Kesadaran bahwa mahasiswa bukan penonton sejarah, tetapi pelaku yang memikul tanggung jawab zaman.
Karena itu, Kongres HMI ke-1 pada 1947 menetapkan Hari HMI bukan sebagai seremoni kosong, melainkan momentum refleksi. Sebuah jeda untuk bertanya: masihkah kita berjalan di jalur itu?
Kader, Kontroversi, dan Cermin Publik
Dalam perjalanan panjangnya, HMI melahirkan ribuan kader.
Sebagian menjadi negarawan, intelektual, ulama, dan aktivis sosial.
Sebagian lain, tak bisa dimungkiri, menjadi figur kontroversial.
Nama seperti Egi Sujana sering hadir di ruang publik dengan pernyataan keras dan sikap konfrontatif. Bagi sebagian orang, ia cermin keberanian. Bagi yang lain, simbol kegaduhan.
Di sinilah paradoks itu kembali menajam:
apakah kontroversi selalu berarti pengkhianatan terhadap khidmat?
Ataukah justru menjadi ujian kedewasaan kader dalam mengelola idealisme?
HMI, sejak awal, tidak mencetak manusia yang seragam. Ia melahirkan manusia yang berpikir. Dan pikiran, jika tak dibingkai kebijaksanaan, bisa menjadi cahaya, bisa pula menjadi api.

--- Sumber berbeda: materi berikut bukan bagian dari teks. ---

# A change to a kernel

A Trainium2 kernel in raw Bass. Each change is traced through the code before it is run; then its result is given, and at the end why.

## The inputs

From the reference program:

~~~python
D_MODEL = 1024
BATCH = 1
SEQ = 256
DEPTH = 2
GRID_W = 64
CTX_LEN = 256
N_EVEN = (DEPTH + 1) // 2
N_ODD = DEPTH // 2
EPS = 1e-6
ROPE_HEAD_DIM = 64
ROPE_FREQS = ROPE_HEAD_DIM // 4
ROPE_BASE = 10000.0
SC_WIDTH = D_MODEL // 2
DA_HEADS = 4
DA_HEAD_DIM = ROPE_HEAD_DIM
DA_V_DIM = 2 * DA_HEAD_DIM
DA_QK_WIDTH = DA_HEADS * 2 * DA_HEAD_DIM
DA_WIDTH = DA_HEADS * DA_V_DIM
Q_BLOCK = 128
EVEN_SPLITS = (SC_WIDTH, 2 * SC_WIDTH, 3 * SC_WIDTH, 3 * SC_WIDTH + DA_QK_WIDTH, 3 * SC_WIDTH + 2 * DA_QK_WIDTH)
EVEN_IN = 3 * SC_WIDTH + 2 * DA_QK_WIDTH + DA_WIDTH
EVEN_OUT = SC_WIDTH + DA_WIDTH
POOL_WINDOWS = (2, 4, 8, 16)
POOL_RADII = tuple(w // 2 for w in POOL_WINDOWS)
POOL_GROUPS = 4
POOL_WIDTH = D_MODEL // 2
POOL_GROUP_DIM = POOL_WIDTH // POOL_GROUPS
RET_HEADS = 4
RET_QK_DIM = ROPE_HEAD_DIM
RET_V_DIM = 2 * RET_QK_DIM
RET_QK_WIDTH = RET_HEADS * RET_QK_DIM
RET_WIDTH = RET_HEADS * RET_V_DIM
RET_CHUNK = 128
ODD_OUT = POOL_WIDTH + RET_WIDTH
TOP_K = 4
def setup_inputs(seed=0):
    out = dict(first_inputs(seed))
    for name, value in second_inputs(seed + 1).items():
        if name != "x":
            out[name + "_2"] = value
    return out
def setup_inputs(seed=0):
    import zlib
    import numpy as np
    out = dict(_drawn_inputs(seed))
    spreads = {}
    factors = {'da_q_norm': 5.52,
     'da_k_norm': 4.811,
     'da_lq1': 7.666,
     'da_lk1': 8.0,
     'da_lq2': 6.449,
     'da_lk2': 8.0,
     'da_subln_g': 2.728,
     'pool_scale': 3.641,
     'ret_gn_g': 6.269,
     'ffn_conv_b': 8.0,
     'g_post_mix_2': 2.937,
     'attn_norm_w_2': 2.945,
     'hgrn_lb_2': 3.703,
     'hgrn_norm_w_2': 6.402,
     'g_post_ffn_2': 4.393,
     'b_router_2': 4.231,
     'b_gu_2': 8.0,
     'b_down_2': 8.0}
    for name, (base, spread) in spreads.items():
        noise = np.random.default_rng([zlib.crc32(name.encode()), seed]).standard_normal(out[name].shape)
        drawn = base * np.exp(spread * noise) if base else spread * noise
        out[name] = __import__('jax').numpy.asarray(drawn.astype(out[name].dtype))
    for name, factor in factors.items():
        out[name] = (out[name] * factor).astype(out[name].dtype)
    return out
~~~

Khidmat sebagai Jalan Sunyi
Tema peringatan Hari HMI 2026: “Khidmat HMI untuk Indonesia” terasa seperti ajakan pulang. Pulang dari hiruk-pikuk citra. Pulang dari obsesi viral. Pulang ke makna awal berhimpun: melayani, bukan menonjolkan diri.

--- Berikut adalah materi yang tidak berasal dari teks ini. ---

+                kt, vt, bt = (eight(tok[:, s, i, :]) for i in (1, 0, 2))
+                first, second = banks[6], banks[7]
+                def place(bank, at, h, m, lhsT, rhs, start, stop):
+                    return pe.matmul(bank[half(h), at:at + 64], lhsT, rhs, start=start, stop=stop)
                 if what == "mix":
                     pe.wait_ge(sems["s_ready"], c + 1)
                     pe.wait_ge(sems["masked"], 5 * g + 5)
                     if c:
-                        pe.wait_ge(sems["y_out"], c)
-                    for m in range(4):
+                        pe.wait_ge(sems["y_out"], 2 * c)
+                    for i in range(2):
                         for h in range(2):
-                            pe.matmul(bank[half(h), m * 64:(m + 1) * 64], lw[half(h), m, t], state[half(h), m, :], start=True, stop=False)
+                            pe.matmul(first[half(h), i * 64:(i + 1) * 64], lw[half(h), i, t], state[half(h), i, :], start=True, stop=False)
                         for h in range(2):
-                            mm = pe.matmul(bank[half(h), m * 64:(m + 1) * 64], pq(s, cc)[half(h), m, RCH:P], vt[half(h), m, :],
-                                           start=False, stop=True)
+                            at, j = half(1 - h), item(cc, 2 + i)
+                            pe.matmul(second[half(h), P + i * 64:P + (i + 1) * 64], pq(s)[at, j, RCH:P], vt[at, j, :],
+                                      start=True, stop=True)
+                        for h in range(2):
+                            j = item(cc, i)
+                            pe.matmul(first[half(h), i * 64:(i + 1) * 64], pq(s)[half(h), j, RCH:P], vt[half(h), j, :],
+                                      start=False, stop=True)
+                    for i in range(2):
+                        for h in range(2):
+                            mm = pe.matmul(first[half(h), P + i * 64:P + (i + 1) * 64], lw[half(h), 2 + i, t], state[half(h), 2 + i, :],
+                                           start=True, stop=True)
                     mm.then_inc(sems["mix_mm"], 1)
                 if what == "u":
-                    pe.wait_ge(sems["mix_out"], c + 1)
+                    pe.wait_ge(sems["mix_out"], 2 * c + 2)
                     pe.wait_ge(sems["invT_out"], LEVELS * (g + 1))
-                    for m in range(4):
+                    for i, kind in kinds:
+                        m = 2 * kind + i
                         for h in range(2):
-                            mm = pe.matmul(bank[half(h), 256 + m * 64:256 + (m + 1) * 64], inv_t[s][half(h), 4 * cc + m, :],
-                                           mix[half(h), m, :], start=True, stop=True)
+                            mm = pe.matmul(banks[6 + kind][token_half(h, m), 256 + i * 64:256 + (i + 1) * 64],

Khidmat bukan berarti diam. Khidmat adalah bekerja tanpa perlu tepuk tangan. Berjuang tanpa harus selalu disorot kamera. Inilah khidmat yang sunyi, namun mengakar.

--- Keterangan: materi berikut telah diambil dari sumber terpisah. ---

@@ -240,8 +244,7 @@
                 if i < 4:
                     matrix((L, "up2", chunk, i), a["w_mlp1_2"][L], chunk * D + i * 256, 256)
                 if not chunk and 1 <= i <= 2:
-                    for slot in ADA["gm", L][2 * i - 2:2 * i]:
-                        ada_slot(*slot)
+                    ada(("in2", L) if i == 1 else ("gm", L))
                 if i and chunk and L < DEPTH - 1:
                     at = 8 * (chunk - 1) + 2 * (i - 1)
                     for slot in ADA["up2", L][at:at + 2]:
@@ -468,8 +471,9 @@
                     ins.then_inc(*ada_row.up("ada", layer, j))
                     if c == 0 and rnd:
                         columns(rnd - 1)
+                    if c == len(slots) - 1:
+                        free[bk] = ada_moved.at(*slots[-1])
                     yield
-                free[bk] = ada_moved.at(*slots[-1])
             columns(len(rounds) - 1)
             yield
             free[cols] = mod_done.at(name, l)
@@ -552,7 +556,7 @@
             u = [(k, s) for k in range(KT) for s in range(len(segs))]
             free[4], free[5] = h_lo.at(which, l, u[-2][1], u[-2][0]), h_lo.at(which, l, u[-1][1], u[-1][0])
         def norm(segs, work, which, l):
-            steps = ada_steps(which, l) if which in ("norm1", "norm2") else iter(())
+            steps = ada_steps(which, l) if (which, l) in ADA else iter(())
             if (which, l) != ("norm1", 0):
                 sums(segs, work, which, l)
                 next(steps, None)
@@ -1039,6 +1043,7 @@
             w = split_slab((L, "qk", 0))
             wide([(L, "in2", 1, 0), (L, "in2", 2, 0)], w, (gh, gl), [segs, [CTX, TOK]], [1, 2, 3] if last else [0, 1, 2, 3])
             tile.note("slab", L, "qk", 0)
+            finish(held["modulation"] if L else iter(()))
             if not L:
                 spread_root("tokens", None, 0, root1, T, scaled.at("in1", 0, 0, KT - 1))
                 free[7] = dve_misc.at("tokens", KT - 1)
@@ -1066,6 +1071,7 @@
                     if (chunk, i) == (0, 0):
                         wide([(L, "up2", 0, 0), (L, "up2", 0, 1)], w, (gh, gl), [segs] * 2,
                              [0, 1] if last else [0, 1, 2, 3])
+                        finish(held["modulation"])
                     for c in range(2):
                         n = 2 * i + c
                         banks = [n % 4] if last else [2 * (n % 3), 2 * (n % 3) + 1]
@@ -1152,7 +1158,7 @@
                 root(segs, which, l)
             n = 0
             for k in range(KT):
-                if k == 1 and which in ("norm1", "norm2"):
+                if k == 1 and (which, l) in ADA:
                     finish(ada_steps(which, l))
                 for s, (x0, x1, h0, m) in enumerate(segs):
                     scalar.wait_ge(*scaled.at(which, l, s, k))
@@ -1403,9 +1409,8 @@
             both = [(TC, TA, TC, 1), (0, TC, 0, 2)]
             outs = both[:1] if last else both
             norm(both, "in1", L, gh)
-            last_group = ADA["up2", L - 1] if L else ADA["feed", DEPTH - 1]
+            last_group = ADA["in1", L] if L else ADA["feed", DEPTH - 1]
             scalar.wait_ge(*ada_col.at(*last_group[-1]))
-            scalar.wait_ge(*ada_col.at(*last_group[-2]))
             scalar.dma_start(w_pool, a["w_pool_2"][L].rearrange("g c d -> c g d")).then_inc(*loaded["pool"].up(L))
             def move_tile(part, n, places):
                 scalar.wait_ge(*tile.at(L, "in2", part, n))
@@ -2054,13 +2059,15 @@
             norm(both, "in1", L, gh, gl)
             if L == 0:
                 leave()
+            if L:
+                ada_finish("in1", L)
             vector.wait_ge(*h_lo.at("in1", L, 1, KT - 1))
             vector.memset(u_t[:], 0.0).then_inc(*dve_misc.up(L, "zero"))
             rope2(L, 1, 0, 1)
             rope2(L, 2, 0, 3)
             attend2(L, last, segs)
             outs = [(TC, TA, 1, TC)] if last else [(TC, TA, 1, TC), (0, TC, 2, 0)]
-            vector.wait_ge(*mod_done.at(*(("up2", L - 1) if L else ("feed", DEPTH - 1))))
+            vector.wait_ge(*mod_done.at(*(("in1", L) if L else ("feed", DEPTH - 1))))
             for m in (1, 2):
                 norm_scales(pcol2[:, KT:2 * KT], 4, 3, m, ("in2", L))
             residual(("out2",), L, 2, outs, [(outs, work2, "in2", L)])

Menanam Kesadaran: Warisan Pemikiran Syaykh Al-Zaytun
Dalam khazanah kader HMI, ada pula sosok Syaykh A S. Panji Gumilang, yang lebih dikenal sebagai Syaykh Al-Zaytun. Terlepas dari kontroversi yang mengiringi nama beliau, satu gagasan penting patut dicatat: menanam kesadaran, menumbuhkan kemanusiaan sebagai inti peradaban.
Kesadaran itu bertingkat:
Kesadaran filosofis: kemampuan berpikir mendalam, tidak reaktif, dan tidak dangkal. Memahami apa, mengapa, bagaimana, dan untuk apa sebelum berbuat sesuatu.
Kesadaran ekologis: memahami bahwa manusia bukan penguasa tunggal bumi, melainkan penjaga amanah.
Kesadaran sosial: keberpihakan pada kemanusiaan, keadilan, dan martabat sesama.
Dalam kerangka ini, khidmat bukan slogan, tetapi proses panjang membentuk manusia yang utuh dan seimbang (basyaran sawiyyan): berakal, berakhlak, dan berempati.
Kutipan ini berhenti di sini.